NOTE: If services is enabled in windows during command execution. to view the MSC or other services, close the window and re-open the window before you can see that the service is deleted. Otherwise, the service is marked as deleted.

4. Use SSH-host-config to reconfigure and install the service. Run the following command to start the service (or start the service on the control interface ):
Net start sshd
Or:
Cygrunsrv-s sshd

5. If the service fails to be started, the following error occurs: cygrunsrv: Error starting a service: startservice: Win32 Error 1069.
We recommend that you try the following solutions:
A. ExecuteMkpasswd>/etc/passwdAndMkgroup>/etc/groupTo update the cygwin user and group permission table.
B. If the above method does not work, use passwd to reset the cyg_server (assuming that the privilege user name has not been modified) password.
C. If it still does not work, you can delete the/var/empty directory and re-Execute ssh-host-config to correct the/var/empty directory permission.

6. If you want to start hadoop in pseudo-distributed mode, you need to configure the trust relationship for the local SSH client. For more information, see the online documentation.

7. Remember to format namenode before starting HDFS:
Hadoop namenode-format

8. if DFS. name. dir and DFS. data. DIR is located in two different TMP directories (this is because namenode is started with $ user in cygwin, and datanode is started by hadoop through SSH using cyg_server ), you can use CONF/hadoop. env Configuration:
ExportHadoop_ident_string= Current cygwin login Username

In addition, although the directory we configured for hadoop is/tmp/hadoop-user name, some data in cygwin will be written to the cygwin installation disk (assuming cygwin is installed in C: \ cygwin) in the tmp directory of the root directory, which is also caused by inconsistent processing of POSIX path names by cygwin and Java. Some data is written under c: \ cygwin \ TMP, some are written under c: \ TMP (the data should be written together), which will cause HDFS startup failure. To solve this problem, we recommend that you create an NTFS Symbolic Link under the cygwin installation disk in Windows cmd mode, for example:
Mklink-d c: \ TMP c: \ cygwin \ TMP

The preceding command directs TMP in C: To the tmp directory in cygwin directory, in this way, no matter which directory is written, it will eventually be written to the same location (in fact, NTFS already perfectly supports symbolic connections and hard connections, and I don't know why cygwin does not use the operating system's own functions, you must use a custom lnk file, resulting in bug8274 ).

9. When eclipse runs wordcount, it prompts that the CHMOD solution cannot be found: add c: \ cygwin \ bin to the system path environment variable, and then restart eclipse.

Contact Us

The content source of this page is from Internet, which doesn't represent Alibaba Cloud's opinion; products and services mentioned on that page don't have any relationship with Alibaba Cloud.
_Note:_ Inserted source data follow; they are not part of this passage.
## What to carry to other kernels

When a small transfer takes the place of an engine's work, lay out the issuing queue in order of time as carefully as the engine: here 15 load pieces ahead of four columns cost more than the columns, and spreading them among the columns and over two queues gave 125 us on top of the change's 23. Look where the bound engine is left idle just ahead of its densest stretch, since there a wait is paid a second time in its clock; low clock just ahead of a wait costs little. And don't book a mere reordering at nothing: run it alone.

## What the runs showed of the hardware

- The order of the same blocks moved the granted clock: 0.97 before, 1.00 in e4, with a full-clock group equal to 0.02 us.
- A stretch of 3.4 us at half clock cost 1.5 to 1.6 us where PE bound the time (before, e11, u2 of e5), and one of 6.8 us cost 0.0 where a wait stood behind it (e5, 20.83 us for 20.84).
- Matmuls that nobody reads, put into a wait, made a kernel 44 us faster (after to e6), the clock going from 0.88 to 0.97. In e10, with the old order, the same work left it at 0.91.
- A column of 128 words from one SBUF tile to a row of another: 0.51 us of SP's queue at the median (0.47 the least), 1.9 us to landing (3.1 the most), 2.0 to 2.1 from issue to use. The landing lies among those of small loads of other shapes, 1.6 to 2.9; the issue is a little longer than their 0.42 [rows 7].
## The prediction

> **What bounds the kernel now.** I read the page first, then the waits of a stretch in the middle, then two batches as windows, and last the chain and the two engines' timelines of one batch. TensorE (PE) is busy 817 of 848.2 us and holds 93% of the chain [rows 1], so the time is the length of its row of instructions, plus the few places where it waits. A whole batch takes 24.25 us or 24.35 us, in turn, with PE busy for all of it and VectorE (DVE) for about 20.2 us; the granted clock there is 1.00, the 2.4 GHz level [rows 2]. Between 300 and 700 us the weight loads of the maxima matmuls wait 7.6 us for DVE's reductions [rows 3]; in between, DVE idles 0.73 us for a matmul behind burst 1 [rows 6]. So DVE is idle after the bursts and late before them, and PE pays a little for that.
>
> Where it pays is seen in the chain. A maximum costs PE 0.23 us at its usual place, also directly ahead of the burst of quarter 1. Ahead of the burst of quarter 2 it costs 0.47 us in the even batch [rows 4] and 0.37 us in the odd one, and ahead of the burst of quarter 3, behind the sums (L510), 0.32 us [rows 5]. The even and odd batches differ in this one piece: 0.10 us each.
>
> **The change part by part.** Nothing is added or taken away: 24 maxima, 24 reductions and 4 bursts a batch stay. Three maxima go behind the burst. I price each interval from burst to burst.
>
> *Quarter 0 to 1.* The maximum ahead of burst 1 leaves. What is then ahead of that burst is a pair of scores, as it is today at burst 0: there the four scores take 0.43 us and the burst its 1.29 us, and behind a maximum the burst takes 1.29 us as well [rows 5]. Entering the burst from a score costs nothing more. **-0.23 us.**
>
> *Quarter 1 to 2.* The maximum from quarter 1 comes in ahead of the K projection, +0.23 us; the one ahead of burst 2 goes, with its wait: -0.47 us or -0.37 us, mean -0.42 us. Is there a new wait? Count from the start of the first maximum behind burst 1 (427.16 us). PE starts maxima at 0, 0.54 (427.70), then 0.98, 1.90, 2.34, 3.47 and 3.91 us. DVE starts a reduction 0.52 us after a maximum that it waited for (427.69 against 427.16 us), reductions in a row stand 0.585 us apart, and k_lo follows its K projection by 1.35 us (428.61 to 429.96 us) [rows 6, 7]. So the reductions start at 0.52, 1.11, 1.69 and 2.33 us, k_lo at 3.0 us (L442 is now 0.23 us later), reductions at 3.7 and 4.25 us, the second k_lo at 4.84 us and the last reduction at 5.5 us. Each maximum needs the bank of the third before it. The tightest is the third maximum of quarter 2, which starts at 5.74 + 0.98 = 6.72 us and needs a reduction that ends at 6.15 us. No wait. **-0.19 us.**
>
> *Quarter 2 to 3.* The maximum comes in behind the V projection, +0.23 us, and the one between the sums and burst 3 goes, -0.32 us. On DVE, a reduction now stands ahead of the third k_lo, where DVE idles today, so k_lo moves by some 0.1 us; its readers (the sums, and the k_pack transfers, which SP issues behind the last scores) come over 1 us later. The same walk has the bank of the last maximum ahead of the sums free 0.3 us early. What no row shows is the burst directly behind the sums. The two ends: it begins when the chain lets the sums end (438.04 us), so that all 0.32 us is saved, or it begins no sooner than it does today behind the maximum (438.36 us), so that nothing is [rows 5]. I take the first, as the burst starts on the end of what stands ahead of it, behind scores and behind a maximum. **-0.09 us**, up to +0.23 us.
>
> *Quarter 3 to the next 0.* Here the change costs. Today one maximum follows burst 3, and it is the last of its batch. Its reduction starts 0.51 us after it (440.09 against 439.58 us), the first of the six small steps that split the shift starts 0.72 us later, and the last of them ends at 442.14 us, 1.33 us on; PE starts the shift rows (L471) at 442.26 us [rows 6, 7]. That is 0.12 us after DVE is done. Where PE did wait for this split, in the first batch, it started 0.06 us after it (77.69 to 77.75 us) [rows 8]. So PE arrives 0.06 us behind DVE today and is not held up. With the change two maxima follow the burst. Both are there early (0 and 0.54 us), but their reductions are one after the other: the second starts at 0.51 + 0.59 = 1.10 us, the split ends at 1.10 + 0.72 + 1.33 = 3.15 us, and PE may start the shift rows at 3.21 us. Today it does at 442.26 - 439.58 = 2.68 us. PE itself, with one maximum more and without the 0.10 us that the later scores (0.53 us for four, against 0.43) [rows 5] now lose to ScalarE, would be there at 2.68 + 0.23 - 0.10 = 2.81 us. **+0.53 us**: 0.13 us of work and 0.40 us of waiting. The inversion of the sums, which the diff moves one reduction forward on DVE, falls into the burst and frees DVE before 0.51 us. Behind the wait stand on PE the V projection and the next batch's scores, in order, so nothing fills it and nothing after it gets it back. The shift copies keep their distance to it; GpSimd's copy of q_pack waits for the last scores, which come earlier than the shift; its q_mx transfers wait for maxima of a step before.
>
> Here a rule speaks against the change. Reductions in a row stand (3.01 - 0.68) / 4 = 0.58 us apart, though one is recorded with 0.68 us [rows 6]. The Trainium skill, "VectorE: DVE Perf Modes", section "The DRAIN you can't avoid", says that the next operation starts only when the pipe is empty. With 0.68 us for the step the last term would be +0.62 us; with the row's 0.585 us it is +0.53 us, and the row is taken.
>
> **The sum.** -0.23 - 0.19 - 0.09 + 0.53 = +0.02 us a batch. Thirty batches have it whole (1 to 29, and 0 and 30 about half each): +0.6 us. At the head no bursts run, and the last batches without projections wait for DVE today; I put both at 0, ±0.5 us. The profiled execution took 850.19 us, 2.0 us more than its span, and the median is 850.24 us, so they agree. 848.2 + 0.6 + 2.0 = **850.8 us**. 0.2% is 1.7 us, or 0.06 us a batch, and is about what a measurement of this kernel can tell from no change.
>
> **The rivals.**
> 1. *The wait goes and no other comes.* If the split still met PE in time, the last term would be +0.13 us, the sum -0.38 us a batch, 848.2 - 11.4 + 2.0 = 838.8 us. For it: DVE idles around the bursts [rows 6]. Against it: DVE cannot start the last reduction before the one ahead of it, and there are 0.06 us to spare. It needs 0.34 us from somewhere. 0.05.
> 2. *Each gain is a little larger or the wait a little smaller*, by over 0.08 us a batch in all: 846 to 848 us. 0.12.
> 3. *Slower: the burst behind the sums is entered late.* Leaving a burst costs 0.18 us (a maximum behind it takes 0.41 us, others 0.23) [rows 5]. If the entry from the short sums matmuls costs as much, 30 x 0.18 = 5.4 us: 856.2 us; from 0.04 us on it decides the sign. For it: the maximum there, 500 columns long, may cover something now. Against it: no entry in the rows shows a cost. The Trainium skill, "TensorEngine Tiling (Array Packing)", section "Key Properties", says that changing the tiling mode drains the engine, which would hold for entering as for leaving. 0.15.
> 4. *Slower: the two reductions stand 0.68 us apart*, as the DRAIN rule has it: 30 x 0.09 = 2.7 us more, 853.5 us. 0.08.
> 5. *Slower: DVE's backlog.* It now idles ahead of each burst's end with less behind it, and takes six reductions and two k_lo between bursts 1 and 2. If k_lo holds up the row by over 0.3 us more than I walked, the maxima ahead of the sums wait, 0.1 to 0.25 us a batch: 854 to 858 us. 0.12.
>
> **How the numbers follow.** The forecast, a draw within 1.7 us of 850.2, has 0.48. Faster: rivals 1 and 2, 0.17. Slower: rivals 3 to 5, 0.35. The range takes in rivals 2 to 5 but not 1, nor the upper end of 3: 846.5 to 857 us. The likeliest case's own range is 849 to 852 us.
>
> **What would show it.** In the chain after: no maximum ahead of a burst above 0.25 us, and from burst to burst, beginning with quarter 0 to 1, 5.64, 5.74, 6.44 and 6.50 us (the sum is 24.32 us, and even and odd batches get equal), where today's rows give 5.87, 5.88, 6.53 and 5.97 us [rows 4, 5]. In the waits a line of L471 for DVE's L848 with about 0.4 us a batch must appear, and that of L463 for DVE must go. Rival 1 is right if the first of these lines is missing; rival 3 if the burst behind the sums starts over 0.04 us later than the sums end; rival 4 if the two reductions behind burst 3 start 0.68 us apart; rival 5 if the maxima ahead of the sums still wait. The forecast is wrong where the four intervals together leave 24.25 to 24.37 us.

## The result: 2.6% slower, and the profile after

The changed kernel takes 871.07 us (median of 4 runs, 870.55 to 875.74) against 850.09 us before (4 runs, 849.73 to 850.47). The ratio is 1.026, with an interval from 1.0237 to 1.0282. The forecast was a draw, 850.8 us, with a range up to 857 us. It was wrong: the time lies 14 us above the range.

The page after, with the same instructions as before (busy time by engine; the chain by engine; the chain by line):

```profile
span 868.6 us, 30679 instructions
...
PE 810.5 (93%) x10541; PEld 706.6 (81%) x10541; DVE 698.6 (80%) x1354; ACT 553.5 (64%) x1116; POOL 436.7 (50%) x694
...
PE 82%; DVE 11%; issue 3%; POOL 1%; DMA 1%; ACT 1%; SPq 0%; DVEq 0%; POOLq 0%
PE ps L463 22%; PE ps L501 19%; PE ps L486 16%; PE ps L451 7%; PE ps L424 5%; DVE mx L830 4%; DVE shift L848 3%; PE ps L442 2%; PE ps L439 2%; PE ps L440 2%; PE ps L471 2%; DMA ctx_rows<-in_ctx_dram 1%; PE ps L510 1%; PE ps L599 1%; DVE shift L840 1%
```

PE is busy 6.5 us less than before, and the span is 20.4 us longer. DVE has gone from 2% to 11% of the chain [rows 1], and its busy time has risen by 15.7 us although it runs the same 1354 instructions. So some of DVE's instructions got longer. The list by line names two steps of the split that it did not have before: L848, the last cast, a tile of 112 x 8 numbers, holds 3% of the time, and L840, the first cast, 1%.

If the content of the page makes you feel confusing, please write us an email, we will handle the problem within 5 days after receiving your email.
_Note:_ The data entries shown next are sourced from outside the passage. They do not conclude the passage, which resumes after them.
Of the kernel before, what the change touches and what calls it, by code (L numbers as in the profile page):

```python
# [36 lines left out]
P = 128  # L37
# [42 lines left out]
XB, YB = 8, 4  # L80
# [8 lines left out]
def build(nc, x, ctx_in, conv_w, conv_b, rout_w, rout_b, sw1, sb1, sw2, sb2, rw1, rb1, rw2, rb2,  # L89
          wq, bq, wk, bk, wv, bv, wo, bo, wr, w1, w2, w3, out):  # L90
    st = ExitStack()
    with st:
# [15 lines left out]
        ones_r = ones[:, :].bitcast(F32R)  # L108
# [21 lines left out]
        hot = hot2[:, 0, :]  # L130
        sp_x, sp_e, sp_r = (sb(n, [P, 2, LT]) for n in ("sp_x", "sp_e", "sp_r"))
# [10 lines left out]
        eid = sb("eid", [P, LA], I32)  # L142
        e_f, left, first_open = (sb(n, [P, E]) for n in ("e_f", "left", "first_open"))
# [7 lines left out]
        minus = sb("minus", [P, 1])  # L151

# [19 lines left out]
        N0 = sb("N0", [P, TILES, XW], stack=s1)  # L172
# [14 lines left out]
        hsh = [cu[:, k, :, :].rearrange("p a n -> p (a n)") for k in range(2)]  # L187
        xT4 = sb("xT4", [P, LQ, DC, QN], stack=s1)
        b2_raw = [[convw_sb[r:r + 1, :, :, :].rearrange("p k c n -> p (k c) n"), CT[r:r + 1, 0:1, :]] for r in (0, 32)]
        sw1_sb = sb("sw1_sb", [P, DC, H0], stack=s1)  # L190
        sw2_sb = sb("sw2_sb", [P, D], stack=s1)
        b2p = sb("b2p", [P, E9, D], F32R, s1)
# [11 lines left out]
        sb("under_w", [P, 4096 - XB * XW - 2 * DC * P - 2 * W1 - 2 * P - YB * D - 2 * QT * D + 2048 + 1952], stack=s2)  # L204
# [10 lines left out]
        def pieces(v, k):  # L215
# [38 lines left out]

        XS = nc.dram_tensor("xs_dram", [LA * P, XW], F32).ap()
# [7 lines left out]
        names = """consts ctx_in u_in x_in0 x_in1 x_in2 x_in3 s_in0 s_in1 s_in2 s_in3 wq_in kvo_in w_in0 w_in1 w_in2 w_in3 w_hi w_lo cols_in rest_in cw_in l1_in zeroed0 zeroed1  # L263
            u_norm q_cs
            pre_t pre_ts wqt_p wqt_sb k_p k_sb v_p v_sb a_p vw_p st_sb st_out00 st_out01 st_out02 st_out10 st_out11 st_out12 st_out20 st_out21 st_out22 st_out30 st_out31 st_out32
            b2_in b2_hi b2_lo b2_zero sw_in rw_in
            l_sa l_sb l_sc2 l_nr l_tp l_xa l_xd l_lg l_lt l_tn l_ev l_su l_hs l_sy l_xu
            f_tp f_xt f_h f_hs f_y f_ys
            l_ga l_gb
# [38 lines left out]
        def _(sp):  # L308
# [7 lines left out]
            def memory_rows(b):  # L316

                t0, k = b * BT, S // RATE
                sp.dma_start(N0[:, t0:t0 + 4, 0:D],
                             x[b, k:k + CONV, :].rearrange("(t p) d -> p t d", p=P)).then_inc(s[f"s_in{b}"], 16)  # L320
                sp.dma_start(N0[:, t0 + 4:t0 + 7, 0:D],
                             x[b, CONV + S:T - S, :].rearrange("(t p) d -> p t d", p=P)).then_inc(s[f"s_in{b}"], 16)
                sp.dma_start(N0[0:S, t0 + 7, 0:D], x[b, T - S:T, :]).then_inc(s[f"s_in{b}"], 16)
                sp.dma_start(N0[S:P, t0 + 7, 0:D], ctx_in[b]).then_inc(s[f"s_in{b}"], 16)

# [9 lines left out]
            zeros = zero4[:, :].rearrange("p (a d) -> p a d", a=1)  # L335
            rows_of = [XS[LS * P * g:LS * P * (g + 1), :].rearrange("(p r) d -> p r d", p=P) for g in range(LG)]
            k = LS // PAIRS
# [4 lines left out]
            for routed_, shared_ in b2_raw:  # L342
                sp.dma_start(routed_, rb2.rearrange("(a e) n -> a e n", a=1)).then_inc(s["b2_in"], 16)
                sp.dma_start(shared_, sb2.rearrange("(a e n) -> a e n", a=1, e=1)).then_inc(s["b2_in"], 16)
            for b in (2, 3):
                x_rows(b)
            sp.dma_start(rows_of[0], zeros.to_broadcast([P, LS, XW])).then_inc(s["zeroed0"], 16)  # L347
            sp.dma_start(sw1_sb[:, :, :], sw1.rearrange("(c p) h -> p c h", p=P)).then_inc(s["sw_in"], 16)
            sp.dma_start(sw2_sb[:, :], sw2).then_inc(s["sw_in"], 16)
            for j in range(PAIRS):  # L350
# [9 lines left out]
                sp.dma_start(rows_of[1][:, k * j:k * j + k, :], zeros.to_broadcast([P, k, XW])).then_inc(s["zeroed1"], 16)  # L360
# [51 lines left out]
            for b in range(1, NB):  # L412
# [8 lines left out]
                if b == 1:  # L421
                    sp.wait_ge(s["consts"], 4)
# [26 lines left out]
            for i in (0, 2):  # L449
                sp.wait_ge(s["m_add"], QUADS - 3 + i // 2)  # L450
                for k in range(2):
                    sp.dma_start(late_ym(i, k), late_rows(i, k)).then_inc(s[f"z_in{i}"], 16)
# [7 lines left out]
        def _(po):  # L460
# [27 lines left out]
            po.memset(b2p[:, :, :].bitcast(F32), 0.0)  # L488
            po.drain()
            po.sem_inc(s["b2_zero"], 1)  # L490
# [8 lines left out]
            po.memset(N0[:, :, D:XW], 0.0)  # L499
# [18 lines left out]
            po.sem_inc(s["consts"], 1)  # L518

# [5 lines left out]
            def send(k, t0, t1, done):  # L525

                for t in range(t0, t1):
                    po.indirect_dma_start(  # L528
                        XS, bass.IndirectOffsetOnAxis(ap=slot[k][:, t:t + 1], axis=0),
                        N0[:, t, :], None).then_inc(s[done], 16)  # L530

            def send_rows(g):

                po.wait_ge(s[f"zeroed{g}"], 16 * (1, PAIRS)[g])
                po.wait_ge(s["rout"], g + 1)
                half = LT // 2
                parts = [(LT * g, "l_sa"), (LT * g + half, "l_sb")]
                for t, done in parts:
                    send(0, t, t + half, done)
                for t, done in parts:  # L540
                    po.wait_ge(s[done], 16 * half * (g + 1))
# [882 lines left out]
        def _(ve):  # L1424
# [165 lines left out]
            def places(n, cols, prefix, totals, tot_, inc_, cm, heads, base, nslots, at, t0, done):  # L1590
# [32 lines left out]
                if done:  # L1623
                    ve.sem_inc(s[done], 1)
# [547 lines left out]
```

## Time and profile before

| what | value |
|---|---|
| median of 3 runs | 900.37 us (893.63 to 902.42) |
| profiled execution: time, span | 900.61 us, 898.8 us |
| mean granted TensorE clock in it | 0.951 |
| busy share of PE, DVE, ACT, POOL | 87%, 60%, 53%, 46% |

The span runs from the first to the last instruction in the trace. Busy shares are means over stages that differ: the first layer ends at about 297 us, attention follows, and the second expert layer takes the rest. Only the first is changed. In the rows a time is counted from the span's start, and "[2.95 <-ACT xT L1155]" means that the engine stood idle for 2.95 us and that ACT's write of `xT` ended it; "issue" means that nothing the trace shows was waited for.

If you find any instances of plagiarism from the community, please send an email to: info-contact@alibabacloud.com and provide relevant evidence. A staff member will contact you within 5 working days.

A Free Trial That Lets You Build Big!

Start building with 50+ products and up to 12 months usage for Elastic Compute Service

  • Sales Support

    1 on 1 presale consultation

  • After-Sales Support

    24/7 Technical Support 6 Free Tickets per Quarter Faster Response

  • Alibaba Cloud offers highly flexible support services tailored to meet your exact needs.